About this task
In the records below, find the line with "- That the strips" and the line with "- That the late". Print both exactly, along with every line between them, and no other line.

The data
━━━━━━

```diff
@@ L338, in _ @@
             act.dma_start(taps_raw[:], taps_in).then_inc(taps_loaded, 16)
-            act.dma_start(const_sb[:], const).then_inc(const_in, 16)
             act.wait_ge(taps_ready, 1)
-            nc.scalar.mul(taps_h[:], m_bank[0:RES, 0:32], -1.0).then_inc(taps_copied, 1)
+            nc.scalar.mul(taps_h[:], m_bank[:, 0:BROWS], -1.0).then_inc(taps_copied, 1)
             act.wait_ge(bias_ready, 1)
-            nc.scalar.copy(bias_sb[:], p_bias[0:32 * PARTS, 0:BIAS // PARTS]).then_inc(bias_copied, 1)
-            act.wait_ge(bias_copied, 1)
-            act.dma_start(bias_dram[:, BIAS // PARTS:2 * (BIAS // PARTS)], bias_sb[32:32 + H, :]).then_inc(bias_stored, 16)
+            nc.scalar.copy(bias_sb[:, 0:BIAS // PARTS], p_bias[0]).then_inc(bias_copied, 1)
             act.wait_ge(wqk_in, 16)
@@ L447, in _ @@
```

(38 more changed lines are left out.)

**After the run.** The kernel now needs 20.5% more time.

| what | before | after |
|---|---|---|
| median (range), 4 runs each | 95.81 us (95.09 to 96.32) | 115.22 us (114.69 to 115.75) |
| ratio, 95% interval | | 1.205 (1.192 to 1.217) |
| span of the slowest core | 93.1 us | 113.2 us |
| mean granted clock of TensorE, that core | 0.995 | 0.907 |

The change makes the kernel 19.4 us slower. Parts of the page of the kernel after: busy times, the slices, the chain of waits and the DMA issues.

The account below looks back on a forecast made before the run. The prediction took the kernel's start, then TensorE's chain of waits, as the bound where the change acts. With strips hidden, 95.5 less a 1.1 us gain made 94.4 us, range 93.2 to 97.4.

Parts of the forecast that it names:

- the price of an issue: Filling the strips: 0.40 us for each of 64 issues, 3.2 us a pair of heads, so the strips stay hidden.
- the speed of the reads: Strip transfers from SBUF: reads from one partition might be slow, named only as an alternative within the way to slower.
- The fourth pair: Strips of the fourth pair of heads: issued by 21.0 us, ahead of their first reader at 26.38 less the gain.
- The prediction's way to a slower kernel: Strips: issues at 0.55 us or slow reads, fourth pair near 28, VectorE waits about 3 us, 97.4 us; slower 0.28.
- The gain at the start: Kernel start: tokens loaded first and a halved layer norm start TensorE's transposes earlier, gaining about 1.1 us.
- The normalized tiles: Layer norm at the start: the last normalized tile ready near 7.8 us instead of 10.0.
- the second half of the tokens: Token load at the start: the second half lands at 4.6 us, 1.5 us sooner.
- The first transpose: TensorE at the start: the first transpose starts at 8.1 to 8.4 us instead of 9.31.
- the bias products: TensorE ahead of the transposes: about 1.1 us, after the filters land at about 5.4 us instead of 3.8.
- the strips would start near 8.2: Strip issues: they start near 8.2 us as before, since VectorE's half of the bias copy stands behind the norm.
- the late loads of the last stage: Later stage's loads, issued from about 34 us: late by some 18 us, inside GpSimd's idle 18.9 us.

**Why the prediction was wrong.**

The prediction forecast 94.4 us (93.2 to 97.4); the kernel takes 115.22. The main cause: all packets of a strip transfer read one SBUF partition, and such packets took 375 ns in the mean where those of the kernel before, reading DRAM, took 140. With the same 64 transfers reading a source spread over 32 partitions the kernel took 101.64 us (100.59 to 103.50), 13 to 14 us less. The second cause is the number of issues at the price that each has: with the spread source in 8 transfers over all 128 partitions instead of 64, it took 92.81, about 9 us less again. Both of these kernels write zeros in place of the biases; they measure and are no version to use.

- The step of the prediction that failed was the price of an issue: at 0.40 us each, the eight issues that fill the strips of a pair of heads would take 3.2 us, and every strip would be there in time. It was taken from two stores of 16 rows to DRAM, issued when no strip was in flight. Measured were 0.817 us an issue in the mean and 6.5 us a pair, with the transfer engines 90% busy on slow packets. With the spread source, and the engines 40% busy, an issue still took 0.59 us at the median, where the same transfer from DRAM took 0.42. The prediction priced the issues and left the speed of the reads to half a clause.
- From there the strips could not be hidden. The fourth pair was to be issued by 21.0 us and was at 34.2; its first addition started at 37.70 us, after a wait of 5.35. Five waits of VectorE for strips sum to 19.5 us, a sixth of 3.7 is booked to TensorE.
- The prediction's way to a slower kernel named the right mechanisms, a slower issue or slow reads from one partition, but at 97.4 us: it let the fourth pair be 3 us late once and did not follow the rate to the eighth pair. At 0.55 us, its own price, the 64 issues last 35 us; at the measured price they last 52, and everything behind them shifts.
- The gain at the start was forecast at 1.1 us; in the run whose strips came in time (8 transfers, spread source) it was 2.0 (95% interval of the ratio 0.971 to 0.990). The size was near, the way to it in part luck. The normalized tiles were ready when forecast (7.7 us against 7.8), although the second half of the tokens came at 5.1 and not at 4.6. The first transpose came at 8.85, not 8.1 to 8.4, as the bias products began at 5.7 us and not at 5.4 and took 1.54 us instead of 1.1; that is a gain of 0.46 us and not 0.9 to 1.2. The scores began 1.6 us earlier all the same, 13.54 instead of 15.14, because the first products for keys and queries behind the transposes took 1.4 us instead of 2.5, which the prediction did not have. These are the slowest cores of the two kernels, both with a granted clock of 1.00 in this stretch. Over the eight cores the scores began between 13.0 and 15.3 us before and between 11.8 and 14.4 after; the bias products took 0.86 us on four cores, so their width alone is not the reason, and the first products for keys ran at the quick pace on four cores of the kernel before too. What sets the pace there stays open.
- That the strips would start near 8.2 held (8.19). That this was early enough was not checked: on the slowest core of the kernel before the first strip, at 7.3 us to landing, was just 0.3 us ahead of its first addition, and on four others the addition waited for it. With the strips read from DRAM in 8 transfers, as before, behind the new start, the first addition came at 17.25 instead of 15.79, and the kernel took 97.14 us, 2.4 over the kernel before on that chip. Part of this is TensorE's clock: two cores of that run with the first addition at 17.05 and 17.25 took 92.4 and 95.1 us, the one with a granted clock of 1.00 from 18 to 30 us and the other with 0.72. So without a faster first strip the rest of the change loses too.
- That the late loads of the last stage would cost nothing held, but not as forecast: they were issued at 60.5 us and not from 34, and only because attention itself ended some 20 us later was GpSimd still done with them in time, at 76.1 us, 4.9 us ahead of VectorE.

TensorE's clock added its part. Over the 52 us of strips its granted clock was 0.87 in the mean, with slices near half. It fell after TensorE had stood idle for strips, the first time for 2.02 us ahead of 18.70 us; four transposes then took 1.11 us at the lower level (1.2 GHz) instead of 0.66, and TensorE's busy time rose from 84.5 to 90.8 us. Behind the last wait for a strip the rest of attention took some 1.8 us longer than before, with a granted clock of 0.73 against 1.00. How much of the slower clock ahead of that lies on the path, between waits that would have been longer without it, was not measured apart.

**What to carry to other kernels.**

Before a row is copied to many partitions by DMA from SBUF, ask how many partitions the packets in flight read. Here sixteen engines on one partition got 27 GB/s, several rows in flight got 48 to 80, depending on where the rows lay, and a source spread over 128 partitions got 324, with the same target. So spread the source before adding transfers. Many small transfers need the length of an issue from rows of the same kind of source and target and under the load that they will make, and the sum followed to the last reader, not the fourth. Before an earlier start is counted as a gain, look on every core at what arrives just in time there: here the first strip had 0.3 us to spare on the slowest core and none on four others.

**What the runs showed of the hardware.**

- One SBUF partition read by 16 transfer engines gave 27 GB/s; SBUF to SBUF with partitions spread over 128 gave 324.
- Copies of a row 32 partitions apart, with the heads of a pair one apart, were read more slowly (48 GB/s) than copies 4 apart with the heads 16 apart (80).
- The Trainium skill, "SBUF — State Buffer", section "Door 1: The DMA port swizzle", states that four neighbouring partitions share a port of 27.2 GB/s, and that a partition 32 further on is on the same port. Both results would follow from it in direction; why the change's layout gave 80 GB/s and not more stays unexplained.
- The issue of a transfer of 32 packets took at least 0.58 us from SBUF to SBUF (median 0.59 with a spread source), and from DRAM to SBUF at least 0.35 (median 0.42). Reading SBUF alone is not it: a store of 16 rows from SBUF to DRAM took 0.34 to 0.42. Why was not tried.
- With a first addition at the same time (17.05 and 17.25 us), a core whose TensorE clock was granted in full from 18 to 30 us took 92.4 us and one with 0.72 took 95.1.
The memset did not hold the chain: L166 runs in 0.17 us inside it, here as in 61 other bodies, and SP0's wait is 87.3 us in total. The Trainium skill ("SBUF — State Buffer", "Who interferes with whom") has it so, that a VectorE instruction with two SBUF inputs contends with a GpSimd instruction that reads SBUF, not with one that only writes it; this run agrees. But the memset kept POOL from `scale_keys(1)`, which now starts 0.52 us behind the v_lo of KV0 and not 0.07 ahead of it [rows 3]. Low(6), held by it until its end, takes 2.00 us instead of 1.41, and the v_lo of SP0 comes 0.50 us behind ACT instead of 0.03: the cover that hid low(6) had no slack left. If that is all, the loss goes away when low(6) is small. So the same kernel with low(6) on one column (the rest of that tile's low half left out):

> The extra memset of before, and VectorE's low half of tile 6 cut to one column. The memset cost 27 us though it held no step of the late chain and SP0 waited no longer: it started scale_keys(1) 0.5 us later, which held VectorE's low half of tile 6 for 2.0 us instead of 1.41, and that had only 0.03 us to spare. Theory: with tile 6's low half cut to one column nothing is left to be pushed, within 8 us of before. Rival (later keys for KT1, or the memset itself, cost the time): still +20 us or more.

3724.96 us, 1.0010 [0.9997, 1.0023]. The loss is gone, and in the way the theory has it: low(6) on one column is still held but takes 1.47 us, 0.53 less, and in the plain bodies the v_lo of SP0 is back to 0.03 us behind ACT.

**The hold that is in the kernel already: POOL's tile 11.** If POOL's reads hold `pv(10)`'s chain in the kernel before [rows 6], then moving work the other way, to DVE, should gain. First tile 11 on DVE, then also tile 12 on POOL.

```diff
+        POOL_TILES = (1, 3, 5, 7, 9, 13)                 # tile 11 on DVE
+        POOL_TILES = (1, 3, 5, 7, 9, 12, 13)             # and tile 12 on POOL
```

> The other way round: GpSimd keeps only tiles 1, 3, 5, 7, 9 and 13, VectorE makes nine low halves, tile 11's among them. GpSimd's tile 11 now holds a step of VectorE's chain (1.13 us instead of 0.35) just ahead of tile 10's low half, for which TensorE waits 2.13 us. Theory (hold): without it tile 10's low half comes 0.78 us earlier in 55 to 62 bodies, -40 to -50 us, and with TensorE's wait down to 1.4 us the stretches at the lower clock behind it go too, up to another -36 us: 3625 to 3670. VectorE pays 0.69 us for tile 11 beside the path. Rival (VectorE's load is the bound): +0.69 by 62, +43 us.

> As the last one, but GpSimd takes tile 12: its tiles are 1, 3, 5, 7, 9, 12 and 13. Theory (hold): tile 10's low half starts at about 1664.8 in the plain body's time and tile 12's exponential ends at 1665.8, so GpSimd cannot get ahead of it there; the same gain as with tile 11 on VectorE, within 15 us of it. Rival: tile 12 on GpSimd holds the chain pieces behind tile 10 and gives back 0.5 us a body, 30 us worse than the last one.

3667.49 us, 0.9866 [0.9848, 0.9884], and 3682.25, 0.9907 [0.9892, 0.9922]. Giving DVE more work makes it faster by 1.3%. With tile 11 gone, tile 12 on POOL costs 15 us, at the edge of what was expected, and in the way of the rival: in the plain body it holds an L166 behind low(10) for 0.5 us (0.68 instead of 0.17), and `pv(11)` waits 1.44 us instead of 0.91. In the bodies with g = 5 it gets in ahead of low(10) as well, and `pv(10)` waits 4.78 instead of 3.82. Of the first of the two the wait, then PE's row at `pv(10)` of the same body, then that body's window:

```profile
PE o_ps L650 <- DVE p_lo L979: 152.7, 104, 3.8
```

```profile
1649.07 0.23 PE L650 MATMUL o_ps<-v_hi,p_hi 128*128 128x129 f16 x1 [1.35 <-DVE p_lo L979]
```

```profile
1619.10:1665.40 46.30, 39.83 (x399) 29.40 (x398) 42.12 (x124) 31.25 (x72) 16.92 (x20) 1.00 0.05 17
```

━━━━━━

Response to this task
- That the strips would start near 8.2 held (8.19). That this was early enough was not checked: on the slowest core of the kernel before the first strip, at 7.3 us to landing, was just 0.3 us ahead of its first addition, and on four others the addition waited for it. With the strips read from DRAM in 8 transfers, as before, behind the new start, the first addition came at 17.25 instead of 15.79, and the kernel took 97.14 us, 2.4 over the kernel before on that chip. Part of this is TensorE's clock: two cores of that run with the first addition at 17.05 and 17.25 took 92.4 and 95.1 us, the one with a granted clock of 1.00 from 18 to 30 us and the other with 0.72. So without a faster first strip the rest of the change loses too.
- That the late loads of the last stage would cost nothing held, but not as forecast: they were issued at 60.5 us and not from 34, and only because attention itself ended some 20 us later was GpSimd still done with them in time, at 76.1 us, 4.9 us ahead of VectorE.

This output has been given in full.